Allow the following Actions:

  • “s3:PutObject”
  • “s3:GetObject”
  • “s3:GetObjectVersion”
  • “s3:DeleteObject”
  • “s3:DeleteObjectVersion”
  • “s3:ListBucket”

The following sample policy grants read-write access to objects in your S3 bucket.

{
     "Version": "2012-10-17",
     "Statement": [
         {
             "Sid": "AllowListingOfUserFolder",
             "Action": [
                 "s3:ListBucket",
                 "s3:GetBucketLocation"
             ],
             "Effect": "Allow",
             "Resource": [
                 "arn:aws:s3:::bucket_name"
             ]
         },
         {
             "Sid": "HomeDirObjectAccess",
             "Effect": "Allow",
             "Action": [
                 "s3:PutObject",
                 "s3:GetObject",
                 "s3:DeleteObjectVersion",
                 "s3:DeleteObject",
                 "s3:GetObjectVersion"
             ],
             "Resource": "arn:aws:s3:::bucket_name/*"
         }
     ]
 }


For a detailed explanation on how to grant access to your S3 bucket, check out this link.

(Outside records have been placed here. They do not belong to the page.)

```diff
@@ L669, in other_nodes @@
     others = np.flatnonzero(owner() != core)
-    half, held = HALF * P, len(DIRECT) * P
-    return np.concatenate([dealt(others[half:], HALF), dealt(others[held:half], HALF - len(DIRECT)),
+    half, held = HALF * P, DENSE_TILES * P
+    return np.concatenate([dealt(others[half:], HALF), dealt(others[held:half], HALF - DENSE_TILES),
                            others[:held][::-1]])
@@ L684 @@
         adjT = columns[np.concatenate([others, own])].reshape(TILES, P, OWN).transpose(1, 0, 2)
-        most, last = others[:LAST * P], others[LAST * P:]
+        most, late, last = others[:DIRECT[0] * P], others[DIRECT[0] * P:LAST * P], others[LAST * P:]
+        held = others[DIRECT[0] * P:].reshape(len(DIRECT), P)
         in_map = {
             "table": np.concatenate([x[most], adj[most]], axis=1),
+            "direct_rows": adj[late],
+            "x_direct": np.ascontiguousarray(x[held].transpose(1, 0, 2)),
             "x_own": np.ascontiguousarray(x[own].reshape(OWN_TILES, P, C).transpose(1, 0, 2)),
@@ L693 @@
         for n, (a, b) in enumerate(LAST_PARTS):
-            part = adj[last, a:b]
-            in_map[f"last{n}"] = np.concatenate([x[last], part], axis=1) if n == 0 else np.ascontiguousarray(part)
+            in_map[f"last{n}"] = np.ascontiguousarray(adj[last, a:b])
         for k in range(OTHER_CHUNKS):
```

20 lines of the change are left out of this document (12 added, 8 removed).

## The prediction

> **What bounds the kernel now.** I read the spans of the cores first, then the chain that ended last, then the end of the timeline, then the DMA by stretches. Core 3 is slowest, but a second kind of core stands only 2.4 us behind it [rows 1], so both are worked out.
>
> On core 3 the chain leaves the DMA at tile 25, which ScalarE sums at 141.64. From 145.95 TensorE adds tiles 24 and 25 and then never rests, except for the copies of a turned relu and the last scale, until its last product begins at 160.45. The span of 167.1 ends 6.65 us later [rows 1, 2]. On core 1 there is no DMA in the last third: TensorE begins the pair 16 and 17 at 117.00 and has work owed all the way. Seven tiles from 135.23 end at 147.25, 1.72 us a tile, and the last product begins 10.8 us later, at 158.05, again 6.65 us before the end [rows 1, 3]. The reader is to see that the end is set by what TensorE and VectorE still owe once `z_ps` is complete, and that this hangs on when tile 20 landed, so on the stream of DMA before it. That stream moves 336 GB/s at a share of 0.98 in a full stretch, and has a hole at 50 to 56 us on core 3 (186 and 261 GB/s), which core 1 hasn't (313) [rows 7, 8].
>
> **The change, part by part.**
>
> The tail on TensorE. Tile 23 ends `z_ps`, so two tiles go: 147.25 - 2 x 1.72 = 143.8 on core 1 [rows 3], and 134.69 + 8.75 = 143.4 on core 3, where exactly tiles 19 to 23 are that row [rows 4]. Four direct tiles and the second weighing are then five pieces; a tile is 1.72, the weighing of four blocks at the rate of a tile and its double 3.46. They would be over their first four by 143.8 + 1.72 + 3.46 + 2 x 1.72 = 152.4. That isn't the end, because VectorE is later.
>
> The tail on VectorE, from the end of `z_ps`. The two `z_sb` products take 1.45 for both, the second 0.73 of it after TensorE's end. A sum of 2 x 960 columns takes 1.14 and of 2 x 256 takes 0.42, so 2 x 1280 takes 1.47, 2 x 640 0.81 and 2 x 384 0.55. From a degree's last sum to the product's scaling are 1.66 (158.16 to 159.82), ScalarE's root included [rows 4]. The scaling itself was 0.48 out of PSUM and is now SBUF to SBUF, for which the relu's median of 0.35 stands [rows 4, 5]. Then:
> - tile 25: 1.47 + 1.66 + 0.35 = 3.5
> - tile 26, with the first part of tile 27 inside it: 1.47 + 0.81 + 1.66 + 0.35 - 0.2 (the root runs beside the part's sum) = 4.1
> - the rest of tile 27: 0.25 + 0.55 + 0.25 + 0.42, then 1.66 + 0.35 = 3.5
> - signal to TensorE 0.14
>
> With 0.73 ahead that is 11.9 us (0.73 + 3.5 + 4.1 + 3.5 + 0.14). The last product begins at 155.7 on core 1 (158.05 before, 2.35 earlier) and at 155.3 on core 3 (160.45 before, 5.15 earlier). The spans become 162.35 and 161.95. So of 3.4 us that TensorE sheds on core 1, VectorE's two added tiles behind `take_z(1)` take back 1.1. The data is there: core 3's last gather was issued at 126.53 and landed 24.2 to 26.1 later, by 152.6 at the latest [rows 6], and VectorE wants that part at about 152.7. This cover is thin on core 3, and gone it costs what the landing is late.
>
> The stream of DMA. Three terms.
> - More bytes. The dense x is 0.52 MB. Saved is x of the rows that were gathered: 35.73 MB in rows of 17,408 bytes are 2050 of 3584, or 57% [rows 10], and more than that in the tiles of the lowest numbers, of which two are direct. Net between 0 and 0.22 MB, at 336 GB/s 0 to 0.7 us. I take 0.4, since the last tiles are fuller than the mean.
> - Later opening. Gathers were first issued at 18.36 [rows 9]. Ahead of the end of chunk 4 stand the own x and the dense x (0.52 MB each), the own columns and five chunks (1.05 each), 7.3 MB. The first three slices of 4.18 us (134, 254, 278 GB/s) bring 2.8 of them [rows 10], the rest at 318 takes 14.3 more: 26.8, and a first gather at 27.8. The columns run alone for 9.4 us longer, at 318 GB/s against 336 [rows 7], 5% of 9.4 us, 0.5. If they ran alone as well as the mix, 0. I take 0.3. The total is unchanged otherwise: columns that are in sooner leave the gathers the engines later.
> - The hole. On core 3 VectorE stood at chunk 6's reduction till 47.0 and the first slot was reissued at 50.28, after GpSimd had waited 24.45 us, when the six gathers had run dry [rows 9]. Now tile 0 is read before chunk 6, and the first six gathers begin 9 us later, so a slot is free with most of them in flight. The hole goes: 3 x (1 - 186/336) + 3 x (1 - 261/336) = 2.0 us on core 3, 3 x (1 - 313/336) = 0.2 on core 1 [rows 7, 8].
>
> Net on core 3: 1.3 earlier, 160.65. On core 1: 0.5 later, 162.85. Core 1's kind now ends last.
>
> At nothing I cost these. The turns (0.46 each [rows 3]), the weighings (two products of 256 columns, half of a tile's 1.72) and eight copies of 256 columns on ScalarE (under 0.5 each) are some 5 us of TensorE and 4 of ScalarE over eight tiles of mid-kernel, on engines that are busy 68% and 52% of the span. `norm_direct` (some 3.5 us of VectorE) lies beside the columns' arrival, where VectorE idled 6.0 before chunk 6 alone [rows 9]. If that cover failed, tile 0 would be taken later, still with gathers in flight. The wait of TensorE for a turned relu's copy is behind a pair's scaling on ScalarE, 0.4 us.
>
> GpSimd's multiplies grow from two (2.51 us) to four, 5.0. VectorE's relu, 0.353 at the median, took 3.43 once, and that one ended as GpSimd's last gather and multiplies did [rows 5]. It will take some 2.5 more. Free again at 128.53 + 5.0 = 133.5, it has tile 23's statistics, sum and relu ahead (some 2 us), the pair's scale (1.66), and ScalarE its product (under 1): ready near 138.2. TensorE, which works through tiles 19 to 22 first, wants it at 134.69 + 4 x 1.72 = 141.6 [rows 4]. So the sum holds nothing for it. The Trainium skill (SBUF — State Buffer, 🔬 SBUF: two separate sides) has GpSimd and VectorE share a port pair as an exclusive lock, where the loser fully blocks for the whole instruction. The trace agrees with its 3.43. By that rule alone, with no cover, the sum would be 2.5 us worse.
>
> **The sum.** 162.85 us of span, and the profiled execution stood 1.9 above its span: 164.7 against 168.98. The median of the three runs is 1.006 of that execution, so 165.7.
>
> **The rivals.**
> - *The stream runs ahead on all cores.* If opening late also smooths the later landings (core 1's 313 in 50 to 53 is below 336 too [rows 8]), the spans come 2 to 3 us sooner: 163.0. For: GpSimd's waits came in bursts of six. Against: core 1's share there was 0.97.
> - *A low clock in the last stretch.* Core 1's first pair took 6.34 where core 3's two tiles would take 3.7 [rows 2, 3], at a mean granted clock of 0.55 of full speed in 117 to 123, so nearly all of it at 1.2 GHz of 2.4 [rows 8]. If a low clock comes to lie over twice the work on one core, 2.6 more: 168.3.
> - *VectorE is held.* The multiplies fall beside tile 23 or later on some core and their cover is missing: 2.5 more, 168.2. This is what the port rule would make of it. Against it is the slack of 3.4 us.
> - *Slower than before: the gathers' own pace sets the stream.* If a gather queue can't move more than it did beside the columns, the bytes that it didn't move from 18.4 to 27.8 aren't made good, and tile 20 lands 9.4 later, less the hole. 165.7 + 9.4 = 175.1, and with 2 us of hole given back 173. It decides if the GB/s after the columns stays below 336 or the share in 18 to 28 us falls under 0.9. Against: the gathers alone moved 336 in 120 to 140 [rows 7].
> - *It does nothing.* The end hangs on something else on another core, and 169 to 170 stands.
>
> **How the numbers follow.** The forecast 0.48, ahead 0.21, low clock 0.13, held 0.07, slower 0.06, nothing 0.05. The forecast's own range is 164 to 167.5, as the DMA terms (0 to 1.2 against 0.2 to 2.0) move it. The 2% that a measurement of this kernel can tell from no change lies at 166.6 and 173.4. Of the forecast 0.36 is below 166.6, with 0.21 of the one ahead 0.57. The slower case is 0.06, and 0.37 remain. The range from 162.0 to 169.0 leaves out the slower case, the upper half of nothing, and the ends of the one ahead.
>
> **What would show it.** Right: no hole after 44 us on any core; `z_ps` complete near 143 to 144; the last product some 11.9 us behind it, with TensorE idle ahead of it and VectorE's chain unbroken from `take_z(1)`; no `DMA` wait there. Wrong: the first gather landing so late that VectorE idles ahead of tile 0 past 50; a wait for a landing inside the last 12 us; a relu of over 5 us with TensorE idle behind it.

Step 3.2: Create an AWS IAM Role and record your IAM Role ARN value located on the role summary page because we are going to need it later on.

Step 3.3: Create a cloud storage integration using the STORAGE INTEGRATION command. 

CREATE STORAGE INTEGRATION <integration_name>
  TYPE = EXTERNAL_STAGE
  STORAGE_PROVIDER = S3
  ENABLED = TRUE
  STORAGE_AWS_ROLE_ARN = '<iam_role>'
  STORAGE_ALLOWED_LOCATIONS = ('s3://<bucket>/<path>/', 's3://<bucket>/<path>/')
  [ STORAGE_BLOCKED_LOCATIONS = ('s3://<bucket>/<path>/', 's3://<bucket>/<path>/') ]

Where:

  • <integration_name> is the name of the new integration.
  • <iam_role is> the Amazon Resource Name (ARN) of the role you just created.
  • <bucket> is the name of an S3 bucket that stores your data files.
  • <path> is an optional path that can be used to provide granular control over objects in the bucket.

Step 3.4: Recover the AWS IAM User for your Snowflake Account

  1. Execute the DESCRIBE INTEGRATION command to retrieve the ARN for the AWS IAM user that was created automatically for your Snowflake account:

     

    DESC INTEGRATION <integration_name>;
  2. Record the following values:
ValueDescription
STORAGE_AWS711/_IAM_USER_ARNThe AWS IAM user created for your Snowflake account.
STORAGE_AWS_EXTERNAL_IDThe external ID that is needed to establish a trust relationship.

Step 3.5: Grant the IAM User Permissions to Access Bucket Objects

  1. Log into the AWS Management Console and from the console dashboard, select IAM.
  2. Navigate to the left-hand navigation pane and select Roles and choose your IAM Role.
  3. Select Trust Relationships followed by Edit Trust Relationship.
  4. Modify the policy document with the IAM_USER_ARNand STORAGE_AWS_EXTERNAL_ID output values you recorded in the previous step.
    {
      "Version": "2012-10-17",
      "Statement": [
        {
          "Sid": "",
          "Effect": "Allow",
          "Principal": {
            "AWS": "<IAM_USER_ARN>"
          },
          "Action": "sts:AssumeRole",
          "Condition": {
            "StringEquals": {
              "sts:ExternalId": "<STORAGE_AWS_EXTERNAL_ID>"
            }
          }
        }
      ]
    }
  5. Click the Update Trust Policy button to save the changes.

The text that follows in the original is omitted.